Эдинбург шокировал Чарльза и Эразма нищетой и грандиозностью большого города. Мальчики, выросшие в тихой деревенской местности, где жили герои романов Джейн Остин, впервые увидели городские трущобы. Вокруг бурлили политические страсти — шотландские националисты, якобиты и кальвинисты соперничали за влияние на церковь и страну. В Эдинбургском университете им приходилось сталкиваться с разнузданностью студентов, кричавших и паливших из пистолетов прямо на лекциях. Чарльз и Эразм отстранились от остальных и предпочитали общество друг друга. Они проводили время за разговорами, прогулками по берегу моря, чтением газет и посещением театра.
Чарльз очень быстро понял, что ненавидит медицину. Лекции вызывали у него тоску, вскрытие трупов повергало в шок, операции — а часто это были ампутации без анестезии — приводили в ужас. С удовольствием он занимался только естественной историей. Но даже поняв, что никогда не сможет стать врачом, Чарльз долго не решался сообщить об этом отцу. Приехав домой на летние каникулы, он старательно избегал разговоров на эту тему; вместо этого юноша бродил с ружьем по холмам, стрелял птиц и учился делать из них чучела. Надо сказать, что Дарвин и позже, практически всю жизнь, старательно избегал конфликтов и противостояний.

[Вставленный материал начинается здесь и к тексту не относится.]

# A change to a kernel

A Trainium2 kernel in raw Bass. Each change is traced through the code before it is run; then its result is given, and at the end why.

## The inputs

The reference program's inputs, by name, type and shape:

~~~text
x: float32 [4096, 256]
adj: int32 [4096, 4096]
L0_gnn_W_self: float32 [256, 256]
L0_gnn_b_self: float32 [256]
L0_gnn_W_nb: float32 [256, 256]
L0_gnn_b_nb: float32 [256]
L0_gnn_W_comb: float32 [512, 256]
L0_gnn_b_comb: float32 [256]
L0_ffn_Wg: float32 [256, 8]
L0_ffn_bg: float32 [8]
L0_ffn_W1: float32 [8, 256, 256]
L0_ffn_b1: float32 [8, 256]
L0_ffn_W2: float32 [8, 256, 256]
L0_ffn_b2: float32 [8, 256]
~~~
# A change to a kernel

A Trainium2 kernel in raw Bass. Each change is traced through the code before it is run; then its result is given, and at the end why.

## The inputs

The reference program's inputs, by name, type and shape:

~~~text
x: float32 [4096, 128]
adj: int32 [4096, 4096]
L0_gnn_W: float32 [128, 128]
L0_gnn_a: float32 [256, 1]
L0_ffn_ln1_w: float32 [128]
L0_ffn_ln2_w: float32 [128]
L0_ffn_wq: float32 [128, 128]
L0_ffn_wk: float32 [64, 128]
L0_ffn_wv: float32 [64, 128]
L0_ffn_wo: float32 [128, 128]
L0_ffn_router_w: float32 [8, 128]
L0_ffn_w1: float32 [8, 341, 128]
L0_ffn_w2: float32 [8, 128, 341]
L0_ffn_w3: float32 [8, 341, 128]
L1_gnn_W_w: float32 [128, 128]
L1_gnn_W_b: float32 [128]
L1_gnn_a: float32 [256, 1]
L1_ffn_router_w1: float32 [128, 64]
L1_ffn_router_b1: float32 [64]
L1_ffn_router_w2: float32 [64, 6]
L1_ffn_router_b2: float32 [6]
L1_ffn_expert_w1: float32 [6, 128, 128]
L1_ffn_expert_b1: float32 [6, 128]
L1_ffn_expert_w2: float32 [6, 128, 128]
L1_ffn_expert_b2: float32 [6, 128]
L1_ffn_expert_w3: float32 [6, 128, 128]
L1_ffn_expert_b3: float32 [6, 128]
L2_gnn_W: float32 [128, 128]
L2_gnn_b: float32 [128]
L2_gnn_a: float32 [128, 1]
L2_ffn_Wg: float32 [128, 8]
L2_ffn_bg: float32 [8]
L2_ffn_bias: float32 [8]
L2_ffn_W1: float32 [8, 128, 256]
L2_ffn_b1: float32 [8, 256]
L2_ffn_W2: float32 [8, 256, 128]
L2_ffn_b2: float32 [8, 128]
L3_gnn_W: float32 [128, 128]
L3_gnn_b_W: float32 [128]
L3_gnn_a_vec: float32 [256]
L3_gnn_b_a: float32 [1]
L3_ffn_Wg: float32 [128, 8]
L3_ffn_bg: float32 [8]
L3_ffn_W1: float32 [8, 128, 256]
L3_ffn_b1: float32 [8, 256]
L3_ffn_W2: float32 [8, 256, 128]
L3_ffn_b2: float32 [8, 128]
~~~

После летних каникул Роберт Дарвин решил отослать Эразма для продолжения обучения в Лондон. В октябре 1826 г. Чарльз вернулся в Эдинбург один, и теперь только занятия естественной историей отвлекали его от той жизни, которую он успел возненавидеть всей душой. Он познакомился и даже подружился с эдинбургскими натуралистами, в том числе с зоологом Робертом Грантом, который взял молодого человека под свое крыло. По образованию Грант был врачом, но давно отказался от практики и стал одним из известнейших в стране зоологов. Он изучал морские полипы, губки и других существ, о которых ученые того времени практически ничего не знали. Грант оказался хорошим наставником. «В общении он был сдержан и чересчур официален, но под внешней сухостью скрывался настоящий энтузиазм», — писал позже Дарвин. Грант преподал Чарльзу тонкости зоологии: к примеру, как препарировать морских существ под микроскопом, не извлекая их из морской воды. Дарвин, в свою очередь, показал себя способным учеником; так, он первым в мире увидел, как танцуют в воде мужские и женские половые клетки морских водорослей.

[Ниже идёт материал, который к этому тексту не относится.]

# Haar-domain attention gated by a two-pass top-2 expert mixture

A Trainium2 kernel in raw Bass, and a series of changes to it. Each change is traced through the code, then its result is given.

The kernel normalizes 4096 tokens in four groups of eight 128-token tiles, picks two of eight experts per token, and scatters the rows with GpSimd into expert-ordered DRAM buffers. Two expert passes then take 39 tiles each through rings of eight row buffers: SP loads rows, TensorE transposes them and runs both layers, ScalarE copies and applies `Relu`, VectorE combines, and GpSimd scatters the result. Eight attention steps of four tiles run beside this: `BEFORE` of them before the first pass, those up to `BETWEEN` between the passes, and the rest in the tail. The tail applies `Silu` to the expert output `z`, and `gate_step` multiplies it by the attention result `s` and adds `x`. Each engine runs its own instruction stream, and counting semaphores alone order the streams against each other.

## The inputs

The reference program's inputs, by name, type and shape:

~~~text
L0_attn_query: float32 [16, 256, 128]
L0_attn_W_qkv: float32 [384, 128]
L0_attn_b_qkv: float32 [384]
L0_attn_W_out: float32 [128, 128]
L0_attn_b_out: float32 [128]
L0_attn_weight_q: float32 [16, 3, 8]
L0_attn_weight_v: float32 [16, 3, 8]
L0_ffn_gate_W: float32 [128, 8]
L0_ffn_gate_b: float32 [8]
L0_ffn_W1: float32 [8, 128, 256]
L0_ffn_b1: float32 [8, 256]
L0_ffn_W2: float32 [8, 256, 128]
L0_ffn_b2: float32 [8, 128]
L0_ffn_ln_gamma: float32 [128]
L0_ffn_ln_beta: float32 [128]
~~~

В 1828 г. Дарвин вернулся домой после второго года в Эдинбурге. Он больше не мог молчать и наконец признался отцу, что не способен стать врачом. Роберт Дарвин был в ярости. Он сказал Чарльзу: «Тебя ничего не интересует, кроме охоты, собак и ловли крыс. Ты опозоришь и себя, и всю семью».

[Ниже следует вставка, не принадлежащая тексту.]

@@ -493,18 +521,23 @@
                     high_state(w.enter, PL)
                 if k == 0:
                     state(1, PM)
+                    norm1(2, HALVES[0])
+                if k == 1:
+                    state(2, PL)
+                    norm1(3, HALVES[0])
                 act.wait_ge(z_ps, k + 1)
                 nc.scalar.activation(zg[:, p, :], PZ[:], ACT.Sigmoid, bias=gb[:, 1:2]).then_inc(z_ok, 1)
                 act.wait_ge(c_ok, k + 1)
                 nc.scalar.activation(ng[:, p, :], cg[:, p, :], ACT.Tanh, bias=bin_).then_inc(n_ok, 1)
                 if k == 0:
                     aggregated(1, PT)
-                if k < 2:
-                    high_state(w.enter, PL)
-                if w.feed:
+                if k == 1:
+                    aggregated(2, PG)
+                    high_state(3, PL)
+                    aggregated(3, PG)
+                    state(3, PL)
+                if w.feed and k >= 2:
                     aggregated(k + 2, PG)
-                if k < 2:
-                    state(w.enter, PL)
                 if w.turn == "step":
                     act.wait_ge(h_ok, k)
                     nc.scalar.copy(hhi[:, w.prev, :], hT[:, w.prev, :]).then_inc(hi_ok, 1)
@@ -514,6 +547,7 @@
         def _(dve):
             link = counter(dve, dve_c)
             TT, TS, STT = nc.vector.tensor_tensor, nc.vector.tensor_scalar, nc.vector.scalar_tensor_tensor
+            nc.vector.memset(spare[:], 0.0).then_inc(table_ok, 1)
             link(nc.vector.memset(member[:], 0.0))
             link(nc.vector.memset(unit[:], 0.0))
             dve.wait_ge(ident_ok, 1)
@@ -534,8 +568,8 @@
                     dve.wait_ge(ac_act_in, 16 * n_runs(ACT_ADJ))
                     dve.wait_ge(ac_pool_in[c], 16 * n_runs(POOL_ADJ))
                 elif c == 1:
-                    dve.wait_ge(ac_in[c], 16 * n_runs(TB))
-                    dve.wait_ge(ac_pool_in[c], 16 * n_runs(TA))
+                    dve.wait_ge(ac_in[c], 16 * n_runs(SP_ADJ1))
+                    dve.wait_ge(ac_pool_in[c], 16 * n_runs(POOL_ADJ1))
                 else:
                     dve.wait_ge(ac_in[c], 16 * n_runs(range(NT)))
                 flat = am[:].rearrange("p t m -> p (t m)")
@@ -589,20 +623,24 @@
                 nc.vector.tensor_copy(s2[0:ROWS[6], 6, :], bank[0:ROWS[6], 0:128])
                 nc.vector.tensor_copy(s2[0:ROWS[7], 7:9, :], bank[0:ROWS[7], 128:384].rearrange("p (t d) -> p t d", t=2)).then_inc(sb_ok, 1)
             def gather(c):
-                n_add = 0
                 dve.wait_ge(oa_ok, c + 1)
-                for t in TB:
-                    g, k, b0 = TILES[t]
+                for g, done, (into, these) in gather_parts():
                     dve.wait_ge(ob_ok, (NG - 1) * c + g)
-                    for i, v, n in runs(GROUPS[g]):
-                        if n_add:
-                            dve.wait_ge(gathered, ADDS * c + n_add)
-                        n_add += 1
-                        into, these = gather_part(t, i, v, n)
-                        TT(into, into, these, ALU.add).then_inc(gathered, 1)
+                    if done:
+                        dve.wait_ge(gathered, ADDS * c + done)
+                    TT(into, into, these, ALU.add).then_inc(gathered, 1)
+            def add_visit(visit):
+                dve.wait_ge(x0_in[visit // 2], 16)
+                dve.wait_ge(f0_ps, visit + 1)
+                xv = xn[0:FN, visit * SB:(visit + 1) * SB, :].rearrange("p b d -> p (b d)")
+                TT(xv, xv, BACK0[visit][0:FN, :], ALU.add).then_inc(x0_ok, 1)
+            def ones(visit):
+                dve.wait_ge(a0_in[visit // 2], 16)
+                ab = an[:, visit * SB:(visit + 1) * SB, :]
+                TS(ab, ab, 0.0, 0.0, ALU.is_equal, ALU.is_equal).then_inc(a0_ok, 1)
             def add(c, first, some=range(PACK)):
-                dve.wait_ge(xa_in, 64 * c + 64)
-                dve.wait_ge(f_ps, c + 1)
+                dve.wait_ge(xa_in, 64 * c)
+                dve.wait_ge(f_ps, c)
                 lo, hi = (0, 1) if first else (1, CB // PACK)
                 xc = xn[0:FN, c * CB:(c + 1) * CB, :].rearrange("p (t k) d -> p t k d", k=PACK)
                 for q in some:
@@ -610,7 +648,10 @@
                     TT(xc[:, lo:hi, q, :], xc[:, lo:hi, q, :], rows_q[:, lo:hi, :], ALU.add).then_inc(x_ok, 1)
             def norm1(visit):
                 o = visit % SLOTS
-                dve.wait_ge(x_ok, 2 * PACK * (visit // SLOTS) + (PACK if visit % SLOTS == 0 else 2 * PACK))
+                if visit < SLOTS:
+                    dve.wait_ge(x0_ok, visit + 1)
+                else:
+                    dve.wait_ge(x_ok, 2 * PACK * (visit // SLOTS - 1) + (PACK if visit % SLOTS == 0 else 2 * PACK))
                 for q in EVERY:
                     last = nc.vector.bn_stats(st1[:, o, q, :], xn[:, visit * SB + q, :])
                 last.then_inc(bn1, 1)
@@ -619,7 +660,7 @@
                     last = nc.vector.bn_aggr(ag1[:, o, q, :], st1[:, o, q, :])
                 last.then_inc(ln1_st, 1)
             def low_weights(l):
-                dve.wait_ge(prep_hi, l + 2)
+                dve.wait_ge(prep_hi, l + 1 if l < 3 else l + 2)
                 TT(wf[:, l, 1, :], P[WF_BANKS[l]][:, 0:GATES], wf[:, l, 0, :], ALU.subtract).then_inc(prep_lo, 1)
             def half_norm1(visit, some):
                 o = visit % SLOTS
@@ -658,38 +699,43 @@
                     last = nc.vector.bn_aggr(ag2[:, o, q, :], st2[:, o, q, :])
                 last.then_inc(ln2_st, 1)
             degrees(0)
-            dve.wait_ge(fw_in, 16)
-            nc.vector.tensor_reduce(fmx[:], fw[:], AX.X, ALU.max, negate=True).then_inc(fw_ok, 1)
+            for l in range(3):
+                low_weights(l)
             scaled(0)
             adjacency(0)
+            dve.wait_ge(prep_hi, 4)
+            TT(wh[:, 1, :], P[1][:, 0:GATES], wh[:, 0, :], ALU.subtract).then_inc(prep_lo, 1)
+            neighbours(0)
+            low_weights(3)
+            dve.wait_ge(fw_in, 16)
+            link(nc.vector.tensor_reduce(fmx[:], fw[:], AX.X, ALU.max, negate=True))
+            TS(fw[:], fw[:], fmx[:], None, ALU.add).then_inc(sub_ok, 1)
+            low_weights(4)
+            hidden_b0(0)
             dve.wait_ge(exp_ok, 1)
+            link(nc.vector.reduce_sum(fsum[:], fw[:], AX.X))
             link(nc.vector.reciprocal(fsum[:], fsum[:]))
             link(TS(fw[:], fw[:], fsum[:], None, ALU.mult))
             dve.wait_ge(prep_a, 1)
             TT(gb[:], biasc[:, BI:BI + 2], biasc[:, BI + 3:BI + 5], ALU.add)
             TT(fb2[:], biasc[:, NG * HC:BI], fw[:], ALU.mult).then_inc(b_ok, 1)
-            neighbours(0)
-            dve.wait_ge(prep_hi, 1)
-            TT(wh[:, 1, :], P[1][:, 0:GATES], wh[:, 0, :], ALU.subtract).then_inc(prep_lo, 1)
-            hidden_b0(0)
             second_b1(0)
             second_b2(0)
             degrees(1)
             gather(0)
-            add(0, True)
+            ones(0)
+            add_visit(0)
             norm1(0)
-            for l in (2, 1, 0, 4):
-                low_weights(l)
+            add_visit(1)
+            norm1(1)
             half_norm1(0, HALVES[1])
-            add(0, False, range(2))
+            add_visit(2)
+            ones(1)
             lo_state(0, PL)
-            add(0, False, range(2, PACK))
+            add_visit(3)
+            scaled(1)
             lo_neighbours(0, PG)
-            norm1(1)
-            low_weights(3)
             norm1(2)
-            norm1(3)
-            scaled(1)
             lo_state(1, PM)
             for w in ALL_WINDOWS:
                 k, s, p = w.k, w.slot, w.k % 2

Роберт вовсе не был плохим отцом. Его сыну предстояло унаследовать приличное состояние, и Роберт не хотел, чтобы тот навсегда остался лишь богатым бездельником. Помимо медицины Роберт мог представить лишь одно уважаемое занятие, доступное для его упрямого младшего сына, — религию. Дарвины не были особенно религиозны — а Роберт втайне вообще сомневался в существовании бога, — но в Британии профессия священника всегда означала благополучие и респектабельность. Чарльз, хотя и не испытывал влечения к церкви, согласился с планом отца и на следующий год отправился в Кембридж изучать теологию.